Lisa – “I agree with the majority of the letter as I still feel now if I was better supported I may have been able to continue breastfeeding.”

Liam – “I agree with all that is said.  It takes time to change attitudes and mindsets but it will happen.  Perhaps untapped is the father’s input, views and support.  Get blokes on side, articulate about breastfeeding, as well as supporting ongoing improvements.”

Sarah – “I think it’s really sad that there is such poor support for something that is so natural.  Encouraging support is good, but bombarding women who are probably already struggling with information (which they probably already know) isn’t helpful.  That is only my experience of how you’re told breastfeeding is the right thing to do.”
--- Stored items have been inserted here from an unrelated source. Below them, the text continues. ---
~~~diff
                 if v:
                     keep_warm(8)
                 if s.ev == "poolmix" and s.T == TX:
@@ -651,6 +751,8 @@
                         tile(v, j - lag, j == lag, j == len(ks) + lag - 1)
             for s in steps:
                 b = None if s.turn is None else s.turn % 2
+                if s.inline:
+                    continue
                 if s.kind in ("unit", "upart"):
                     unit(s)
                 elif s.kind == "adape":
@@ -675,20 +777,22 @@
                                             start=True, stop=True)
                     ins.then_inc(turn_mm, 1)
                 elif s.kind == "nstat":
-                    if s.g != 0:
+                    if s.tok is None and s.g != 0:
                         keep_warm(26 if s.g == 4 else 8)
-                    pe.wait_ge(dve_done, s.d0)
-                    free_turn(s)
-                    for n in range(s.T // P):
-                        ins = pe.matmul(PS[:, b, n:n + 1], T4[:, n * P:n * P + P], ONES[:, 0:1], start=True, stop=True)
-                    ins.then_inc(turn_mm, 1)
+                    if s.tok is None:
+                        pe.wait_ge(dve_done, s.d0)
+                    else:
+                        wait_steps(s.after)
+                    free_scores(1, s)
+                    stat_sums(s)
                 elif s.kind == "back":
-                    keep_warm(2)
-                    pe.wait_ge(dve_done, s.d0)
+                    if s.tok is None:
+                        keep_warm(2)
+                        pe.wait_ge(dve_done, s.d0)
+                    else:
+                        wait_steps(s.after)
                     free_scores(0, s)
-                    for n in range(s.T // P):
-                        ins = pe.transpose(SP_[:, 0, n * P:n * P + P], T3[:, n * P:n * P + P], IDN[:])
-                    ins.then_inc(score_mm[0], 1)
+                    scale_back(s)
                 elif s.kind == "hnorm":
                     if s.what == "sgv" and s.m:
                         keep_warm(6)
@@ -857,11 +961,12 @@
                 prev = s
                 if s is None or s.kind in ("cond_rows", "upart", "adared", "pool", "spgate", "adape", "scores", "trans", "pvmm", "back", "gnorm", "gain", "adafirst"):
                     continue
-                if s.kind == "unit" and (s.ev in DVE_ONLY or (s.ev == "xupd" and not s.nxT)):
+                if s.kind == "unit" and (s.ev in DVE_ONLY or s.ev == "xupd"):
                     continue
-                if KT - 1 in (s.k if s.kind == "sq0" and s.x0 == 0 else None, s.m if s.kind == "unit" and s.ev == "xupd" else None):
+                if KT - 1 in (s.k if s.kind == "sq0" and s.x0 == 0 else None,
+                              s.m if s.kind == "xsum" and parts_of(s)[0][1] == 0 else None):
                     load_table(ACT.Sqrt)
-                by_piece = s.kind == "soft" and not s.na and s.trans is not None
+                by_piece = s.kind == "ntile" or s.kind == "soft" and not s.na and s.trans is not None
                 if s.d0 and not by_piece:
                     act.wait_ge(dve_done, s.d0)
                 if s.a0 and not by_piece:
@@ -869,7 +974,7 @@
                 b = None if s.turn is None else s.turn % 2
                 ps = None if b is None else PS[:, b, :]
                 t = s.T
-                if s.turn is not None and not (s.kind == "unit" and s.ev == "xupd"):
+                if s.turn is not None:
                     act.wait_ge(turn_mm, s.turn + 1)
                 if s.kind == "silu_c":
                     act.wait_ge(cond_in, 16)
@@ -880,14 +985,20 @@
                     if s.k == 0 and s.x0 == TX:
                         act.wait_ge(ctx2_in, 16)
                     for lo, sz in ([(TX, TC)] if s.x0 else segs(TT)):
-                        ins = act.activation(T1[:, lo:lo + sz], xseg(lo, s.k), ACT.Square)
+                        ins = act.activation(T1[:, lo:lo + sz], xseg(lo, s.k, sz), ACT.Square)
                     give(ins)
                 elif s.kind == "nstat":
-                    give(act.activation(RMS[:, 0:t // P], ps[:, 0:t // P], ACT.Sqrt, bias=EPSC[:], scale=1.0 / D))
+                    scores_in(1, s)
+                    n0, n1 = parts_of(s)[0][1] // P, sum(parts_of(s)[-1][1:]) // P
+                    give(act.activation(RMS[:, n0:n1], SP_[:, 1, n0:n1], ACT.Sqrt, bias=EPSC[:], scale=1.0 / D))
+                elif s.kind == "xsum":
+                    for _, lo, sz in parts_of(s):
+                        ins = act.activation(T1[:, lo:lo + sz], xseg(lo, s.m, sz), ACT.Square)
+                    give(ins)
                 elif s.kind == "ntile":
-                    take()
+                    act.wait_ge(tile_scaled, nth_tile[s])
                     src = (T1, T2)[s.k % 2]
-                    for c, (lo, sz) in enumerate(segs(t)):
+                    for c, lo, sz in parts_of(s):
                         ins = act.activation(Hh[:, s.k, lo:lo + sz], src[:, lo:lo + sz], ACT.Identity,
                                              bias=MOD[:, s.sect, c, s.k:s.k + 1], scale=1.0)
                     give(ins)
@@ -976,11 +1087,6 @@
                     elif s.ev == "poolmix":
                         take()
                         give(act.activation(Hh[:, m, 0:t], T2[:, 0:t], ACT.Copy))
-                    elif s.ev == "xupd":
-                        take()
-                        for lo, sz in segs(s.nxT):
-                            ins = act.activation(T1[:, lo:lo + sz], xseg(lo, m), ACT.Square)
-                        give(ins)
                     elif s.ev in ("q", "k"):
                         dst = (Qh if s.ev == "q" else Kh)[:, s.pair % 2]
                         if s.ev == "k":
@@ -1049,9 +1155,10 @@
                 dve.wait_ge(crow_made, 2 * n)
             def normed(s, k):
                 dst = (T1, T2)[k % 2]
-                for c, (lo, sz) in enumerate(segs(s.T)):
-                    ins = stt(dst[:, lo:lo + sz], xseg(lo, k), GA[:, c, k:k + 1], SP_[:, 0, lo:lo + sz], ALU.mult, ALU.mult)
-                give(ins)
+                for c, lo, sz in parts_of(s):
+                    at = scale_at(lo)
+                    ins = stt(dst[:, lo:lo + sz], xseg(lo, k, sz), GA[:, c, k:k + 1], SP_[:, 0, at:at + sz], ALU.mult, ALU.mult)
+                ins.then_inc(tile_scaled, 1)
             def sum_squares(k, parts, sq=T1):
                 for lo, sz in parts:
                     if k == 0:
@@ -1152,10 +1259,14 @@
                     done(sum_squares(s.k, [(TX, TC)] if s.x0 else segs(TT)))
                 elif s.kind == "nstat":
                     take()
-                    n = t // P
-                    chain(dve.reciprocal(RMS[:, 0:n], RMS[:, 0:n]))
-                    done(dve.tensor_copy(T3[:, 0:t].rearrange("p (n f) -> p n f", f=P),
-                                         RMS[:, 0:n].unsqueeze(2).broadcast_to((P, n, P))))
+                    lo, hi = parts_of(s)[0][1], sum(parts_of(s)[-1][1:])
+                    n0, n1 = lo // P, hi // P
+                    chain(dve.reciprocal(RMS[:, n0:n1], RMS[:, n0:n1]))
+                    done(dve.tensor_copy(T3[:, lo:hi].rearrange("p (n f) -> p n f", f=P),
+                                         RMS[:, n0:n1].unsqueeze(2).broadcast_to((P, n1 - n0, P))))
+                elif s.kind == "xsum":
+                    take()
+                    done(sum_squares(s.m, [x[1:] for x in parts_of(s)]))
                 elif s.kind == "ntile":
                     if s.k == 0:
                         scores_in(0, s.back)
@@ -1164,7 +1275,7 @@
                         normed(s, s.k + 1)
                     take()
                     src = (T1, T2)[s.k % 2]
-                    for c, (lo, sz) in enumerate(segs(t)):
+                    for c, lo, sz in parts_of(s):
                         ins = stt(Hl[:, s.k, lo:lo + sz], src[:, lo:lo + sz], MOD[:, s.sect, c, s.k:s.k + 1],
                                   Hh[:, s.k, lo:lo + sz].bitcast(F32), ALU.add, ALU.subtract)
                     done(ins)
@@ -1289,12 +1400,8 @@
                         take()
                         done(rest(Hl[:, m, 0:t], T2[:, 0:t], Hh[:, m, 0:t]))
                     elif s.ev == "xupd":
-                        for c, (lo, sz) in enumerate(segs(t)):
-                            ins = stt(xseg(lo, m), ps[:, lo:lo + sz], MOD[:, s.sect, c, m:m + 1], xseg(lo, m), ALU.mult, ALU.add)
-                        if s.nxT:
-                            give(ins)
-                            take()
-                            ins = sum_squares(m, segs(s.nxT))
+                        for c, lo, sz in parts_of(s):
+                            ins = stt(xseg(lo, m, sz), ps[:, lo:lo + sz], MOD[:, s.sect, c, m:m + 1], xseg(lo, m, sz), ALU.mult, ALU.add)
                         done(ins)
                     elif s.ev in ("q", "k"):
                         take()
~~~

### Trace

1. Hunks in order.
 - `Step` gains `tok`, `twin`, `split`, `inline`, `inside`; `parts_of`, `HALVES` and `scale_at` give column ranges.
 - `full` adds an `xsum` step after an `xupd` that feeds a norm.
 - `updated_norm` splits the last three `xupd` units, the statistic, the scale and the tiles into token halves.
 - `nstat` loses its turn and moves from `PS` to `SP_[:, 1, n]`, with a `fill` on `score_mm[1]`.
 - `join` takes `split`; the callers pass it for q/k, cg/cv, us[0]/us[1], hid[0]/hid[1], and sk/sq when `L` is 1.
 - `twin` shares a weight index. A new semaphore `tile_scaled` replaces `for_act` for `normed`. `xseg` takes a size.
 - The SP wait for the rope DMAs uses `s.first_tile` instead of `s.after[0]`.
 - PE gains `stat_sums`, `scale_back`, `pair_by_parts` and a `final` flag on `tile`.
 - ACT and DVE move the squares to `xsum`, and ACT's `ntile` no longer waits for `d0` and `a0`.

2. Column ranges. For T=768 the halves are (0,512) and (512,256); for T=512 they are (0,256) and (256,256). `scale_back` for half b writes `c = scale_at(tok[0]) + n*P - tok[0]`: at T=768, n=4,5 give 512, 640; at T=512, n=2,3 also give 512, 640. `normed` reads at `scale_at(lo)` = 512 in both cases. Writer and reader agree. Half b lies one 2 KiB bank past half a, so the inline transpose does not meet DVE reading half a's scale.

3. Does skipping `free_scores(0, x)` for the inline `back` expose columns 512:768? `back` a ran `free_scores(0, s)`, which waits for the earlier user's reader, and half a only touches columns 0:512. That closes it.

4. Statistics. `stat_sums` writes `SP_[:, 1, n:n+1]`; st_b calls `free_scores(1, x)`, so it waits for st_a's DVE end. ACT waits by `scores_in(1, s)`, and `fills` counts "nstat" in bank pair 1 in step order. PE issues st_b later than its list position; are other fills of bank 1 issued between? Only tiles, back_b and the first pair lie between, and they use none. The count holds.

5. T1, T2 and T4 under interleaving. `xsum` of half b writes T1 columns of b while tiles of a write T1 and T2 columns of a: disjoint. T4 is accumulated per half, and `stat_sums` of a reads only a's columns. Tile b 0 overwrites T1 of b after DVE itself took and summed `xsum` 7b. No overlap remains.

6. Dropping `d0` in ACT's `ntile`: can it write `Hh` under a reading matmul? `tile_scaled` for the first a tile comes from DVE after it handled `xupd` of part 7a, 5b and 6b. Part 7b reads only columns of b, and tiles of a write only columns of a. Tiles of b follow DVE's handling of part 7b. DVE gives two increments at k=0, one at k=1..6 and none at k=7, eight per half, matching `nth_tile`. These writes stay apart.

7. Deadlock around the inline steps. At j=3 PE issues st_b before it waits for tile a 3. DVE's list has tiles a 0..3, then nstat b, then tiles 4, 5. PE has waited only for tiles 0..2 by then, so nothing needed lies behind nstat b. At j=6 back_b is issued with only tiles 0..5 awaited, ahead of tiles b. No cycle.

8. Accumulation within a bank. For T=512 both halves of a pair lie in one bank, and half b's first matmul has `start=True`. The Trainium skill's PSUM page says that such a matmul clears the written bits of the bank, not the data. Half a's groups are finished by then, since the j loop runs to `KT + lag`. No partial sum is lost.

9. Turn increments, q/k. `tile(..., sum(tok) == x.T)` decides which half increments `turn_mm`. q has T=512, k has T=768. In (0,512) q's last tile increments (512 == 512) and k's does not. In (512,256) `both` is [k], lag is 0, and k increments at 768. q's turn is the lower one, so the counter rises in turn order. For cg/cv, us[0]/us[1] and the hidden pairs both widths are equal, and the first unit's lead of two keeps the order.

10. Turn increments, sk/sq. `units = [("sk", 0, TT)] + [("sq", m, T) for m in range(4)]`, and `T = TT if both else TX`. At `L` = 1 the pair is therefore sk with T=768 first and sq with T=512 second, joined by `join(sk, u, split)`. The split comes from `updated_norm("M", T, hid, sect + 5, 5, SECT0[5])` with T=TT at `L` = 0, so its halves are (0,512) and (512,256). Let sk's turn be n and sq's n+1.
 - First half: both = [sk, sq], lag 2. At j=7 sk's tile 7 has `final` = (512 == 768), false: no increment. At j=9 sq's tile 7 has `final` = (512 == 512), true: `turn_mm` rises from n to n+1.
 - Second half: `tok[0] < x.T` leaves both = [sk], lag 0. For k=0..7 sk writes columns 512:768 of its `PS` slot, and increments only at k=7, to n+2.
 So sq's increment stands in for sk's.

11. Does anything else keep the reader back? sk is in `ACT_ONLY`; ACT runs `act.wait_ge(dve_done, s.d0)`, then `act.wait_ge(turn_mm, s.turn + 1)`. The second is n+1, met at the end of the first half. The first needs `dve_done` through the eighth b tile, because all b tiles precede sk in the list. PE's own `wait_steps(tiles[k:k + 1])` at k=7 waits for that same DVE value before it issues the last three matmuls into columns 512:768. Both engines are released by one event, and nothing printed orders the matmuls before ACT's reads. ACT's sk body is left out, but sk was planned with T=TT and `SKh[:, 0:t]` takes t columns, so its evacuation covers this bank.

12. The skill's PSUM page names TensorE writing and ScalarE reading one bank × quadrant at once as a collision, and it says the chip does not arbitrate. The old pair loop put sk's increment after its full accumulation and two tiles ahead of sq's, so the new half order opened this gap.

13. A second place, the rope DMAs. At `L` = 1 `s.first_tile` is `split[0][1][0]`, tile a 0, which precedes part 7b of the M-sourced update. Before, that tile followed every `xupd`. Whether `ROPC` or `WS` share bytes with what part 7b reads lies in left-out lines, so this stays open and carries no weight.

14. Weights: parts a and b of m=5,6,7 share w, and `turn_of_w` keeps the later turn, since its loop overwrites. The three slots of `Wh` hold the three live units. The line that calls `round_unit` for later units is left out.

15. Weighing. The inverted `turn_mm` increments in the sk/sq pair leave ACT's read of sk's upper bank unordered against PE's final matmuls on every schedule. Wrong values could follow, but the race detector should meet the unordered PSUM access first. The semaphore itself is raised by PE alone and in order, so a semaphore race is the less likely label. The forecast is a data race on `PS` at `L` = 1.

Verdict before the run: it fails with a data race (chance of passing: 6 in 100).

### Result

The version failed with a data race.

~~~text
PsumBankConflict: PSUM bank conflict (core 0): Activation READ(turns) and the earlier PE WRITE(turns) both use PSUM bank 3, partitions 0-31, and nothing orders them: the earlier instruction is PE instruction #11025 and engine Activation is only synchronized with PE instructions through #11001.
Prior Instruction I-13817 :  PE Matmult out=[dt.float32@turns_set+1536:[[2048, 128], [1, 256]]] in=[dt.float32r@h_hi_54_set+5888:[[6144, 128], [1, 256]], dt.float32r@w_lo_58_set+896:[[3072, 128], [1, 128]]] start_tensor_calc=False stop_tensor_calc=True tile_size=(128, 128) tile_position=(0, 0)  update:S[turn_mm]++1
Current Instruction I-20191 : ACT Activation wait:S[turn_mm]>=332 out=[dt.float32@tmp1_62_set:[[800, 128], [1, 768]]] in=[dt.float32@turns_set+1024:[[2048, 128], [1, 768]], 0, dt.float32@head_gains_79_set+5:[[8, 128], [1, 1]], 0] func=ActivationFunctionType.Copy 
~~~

Julie – “I think that the letter should be treated with the importance it deserves and the actions it requests should be given the highest priority by the UK government.  I congratulate the contributors.  I am continually astonished that more has not been done and more is not done to ensure that breastfeeding rates improve, that the WHO Code is fully acted upon and that there is both training for healthcare professionals and more support for women.  It is time now to act and to work together, as a community and as a nation, to improve the health of our babies and of their mothers.”

Laura – “I think it’s an excellent letter and I hope it gets the attention it deserves.”

Scott – “The more education on the subject the better.”

Lucy – “The letter is important, I agree with all of it and I really hope the right people listen and take action.”